The last one scares me most of all....Given ten students, if half get the “grade” by popping a bunch of pills, what exactly are we unleashing on the future by putting those people into positions of responsibility and power? Do you want a surgeon who got his/her degree by his natural ability, or one who slid thru the program pumped up on “enhancements”.
Your guest is clearly part of the slacker class...His last comment about the “hegemony of naturally gifted people” is so transparent as to make me laugh.
As a musician, I occasionally take beta blockers to let me do what I normally can do (in practice) in a stressful situation (audition, big concert, etc) NOT to allow me to do something above and beyond that, as something like a steroid would do.

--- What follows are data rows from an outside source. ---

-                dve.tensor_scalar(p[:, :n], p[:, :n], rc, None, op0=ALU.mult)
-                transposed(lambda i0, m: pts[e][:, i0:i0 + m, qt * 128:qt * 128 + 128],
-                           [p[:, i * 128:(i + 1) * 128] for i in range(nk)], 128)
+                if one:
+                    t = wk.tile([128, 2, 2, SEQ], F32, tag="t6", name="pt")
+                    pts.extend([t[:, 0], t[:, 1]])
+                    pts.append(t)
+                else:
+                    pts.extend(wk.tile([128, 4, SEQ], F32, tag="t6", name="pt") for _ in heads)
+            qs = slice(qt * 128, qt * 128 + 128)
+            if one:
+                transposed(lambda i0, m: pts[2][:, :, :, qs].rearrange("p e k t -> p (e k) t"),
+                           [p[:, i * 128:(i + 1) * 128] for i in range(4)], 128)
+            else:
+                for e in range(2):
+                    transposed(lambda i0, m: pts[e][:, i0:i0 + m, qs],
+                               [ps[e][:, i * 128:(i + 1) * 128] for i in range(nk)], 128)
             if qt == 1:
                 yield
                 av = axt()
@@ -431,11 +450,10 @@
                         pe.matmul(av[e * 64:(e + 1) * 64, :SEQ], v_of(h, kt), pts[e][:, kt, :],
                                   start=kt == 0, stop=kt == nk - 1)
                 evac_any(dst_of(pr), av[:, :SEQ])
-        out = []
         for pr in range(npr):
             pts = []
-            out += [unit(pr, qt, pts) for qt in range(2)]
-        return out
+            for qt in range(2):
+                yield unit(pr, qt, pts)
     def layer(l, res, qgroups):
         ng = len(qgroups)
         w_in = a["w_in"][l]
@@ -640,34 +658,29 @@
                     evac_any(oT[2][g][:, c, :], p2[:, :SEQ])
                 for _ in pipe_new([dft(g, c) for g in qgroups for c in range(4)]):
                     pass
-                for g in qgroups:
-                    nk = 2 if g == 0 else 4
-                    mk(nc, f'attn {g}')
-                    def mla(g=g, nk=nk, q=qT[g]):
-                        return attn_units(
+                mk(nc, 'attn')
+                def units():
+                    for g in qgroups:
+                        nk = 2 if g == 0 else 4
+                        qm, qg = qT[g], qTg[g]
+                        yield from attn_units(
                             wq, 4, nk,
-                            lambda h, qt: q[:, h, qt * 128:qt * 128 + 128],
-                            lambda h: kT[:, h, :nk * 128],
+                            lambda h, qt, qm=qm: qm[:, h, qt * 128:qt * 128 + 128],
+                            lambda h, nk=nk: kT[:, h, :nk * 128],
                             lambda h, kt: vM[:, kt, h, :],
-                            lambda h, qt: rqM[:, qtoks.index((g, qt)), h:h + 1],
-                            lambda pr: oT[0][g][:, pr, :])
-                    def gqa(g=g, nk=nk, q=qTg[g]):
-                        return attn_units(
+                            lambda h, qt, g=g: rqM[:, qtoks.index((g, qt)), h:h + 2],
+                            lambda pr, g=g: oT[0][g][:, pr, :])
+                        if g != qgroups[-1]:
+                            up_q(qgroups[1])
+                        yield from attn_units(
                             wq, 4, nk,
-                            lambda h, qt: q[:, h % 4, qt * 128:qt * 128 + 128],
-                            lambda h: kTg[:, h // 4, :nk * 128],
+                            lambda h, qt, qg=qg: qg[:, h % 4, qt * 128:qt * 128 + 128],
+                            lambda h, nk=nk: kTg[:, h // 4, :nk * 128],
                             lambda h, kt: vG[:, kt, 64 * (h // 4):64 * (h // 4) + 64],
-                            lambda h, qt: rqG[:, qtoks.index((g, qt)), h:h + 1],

I found this ethical discussion astonishing. Wikipedia defines ethics (also known as moral philosophy) as “a branch of philosophy which seeks to address questions about morality,” and the dictionary define it as “dealing with values relating to human conduct, with respect to the rightness and wrongness of certain actions and to the goodness and badness of the motives and ends of such actions.”
Where is the essential morality--ie, good/bad-- in this ethicist’s views? What is his view of euthanasia and abortion, as using his logic these procedures certainly would boost society’s benefit and offer a biogenetic enhancement to the human race if that is the primary consideration. Something fundamental seems missing in this discussion…
In the 60’s and 70’s the majority of doctoral dissertations should have been dedicated to Smith, Kline, and French.
My daughter attended a competitive private school, a serious financial burden for us. We began kindergarden there because she was ADHD. The curriculum in the local schools was essentially the same. However at Laurel the teacher student ratio in kindergarden was 2 teachers - 14 students. In the local schools: 1 teacher - 24 students with volunteer parent assistants. Without explaining all the issues I knew that she would melt-down without lots of focused attentions from her teachers(. All the faculty and the primary director made primary school a heaven at the private school.* Here she also received ancillary tutoring for reading. My observations led to her using ADHD meds, her teachers said, “OH. [We} knew she was smart. But [we] didn’t know she was smart.”
Just observations about non-medical but expensive interventions and medications. And the value of both. Neither would have happened if I didn’t have the ability to dig deep and find the tuition. And if I wasn’t a psychologist who had the knowledge and leverage to present my clinical observations and to argue to the professional evaluating her to include medications in the recommendations. And then with her pediatrician to follow up.